(Beginning of DATA FOR THIS EXERCISE)

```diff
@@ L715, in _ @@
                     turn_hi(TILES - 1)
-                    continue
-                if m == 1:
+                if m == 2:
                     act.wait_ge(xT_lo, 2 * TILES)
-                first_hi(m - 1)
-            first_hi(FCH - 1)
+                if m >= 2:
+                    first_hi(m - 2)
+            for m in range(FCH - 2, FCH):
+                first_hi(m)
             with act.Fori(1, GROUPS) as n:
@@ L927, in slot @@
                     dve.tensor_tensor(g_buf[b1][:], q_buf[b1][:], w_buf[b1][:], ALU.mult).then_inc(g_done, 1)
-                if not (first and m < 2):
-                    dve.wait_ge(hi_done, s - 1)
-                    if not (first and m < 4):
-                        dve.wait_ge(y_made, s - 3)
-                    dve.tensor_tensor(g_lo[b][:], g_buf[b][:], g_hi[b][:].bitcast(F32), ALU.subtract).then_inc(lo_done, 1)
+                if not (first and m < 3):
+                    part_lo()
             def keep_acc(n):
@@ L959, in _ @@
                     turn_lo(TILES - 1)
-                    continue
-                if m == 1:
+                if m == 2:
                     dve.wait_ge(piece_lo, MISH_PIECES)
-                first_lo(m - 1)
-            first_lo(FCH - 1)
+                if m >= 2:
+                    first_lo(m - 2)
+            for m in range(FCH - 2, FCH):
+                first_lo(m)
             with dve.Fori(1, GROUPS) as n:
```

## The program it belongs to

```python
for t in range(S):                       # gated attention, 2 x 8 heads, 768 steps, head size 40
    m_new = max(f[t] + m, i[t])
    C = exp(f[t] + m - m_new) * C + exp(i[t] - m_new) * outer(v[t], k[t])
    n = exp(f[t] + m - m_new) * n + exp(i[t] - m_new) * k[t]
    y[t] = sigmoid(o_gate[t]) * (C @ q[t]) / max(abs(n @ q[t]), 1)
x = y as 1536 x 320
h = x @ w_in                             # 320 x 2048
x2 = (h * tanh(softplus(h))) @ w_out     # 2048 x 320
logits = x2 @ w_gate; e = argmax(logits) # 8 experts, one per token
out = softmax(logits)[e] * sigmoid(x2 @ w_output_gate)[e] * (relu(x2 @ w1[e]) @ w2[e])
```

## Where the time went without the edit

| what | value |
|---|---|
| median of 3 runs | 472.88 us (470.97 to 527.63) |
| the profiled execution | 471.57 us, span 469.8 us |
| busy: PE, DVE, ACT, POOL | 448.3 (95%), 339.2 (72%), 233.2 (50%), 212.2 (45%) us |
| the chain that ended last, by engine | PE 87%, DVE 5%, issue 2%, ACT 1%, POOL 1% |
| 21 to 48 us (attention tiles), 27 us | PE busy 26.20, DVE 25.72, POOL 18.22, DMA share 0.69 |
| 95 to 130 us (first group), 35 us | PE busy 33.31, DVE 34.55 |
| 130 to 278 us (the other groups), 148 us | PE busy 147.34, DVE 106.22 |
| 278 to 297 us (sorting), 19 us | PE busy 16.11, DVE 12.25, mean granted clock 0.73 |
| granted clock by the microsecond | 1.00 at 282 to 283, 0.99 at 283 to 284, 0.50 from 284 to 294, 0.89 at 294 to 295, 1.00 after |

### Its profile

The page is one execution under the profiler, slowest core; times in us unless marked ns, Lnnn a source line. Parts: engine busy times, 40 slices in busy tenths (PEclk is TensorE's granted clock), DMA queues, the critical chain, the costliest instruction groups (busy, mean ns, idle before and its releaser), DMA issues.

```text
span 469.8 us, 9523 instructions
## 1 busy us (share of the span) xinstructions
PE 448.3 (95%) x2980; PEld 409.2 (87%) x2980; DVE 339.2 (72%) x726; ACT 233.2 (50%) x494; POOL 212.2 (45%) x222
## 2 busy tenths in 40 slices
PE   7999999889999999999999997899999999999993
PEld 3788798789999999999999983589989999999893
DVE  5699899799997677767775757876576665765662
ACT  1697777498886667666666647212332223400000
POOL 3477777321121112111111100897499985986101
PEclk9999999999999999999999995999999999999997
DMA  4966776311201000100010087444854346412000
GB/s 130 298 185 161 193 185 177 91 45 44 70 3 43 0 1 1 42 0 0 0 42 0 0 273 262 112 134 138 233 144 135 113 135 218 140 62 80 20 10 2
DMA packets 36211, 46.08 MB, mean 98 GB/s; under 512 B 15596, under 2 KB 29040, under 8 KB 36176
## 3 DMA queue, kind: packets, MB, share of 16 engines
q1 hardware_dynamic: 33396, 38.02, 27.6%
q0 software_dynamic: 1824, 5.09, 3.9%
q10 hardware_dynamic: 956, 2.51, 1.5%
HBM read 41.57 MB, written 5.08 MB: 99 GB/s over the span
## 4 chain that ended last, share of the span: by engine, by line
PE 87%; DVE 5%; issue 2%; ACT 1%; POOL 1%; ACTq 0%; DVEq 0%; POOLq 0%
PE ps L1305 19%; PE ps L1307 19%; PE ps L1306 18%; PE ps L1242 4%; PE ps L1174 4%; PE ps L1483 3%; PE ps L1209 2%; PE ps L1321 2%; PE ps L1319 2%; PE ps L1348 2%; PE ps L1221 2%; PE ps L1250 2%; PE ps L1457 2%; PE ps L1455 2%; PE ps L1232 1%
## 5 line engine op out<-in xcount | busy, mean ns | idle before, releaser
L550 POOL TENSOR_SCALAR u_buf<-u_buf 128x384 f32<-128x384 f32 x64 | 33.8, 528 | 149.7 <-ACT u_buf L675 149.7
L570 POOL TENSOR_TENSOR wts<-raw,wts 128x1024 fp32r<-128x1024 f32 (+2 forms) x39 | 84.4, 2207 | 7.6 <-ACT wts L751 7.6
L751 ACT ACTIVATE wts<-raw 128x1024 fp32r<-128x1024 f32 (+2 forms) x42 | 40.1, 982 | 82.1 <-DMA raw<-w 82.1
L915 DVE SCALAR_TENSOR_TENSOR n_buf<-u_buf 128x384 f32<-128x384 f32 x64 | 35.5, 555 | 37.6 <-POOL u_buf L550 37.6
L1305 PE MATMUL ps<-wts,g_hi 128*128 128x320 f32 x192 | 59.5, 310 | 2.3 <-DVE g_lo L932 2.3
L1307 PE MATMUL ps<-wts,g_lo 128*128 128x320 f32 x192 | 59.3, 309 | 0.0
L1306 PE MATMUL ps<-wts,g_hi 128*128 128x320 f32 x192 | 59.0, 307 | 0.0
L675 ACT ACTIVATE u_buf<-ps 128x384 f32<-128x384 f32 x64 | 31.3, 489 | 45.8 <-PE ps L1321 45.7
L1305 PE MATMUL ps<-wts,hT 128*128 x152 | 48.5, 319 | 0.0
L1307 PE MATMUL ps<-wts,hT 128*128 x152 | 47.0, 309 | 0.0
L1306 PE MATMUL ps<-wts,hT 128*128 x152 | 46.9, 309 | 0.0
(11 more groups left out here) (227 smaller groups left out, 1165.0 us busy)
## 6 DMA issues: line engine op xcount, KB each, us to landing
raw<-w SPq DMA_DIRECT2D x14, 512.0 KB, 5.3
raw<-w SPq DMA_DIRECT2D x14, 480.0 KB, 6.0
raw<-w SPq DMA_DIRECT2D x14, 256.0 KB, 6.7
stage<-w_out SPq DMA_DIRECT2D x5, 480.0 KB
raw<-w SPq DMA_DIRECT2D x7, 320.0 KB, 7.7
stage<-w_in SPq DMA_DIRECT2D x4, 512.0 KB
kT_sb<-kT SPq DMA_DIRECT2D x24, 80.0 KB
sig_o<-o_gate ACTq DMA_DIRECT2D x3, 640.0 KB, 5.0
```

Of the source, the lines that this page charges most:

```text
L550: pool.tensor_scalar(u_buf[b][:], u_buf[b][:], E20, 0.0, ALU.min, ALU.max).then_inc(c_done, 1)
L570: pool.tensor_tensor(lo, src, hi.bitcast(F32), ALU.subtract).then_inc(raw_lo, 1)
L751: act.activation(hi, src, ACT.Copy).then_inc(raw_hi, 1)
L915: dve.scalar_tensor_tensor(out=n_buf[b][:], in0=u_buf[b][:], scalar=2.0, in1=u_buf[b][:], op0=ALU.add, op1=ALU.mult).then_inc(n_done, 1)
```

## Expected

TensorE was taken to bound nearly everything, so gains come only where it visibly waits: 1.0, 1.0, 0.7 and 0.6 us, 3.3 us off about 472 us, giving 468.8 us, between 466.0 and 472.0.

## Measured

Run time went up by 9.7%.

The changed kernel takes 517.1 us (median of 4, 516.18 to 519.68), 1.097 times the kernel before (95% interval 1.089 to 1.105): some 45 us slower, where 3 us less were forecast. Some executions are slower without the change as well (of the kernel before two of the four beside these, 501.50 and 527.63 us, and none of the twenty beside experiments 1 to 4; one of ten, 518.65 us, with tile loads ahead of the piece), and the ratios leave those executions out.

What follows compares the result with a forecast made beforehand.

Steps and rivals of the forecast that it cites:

(End of DATA FOR THIS EXERCISE)

=== WORK TASK ===
Where a line of the data holds "median", show that line.

=== REPLY TO THE EXERCISE ===
| median of 3 runs | 472.88 us (470.97 to 527.63) |
The changed kernel takes 517.1 us (median of 4, 516.18 to 519.68), 1.097 times the kernel before (95% interval 1.089 to 1.105): some 45 us slower, where 3 us less were forecast. Some executions are slower without the change as well (of the kernel before two of the four beside these, 501.50 and 527.63 us, and none of the twenty beside experiments 1 to 4; one of ten, 518.65 us, with tile loads ahead of the piece), and the ratios leave those executions out.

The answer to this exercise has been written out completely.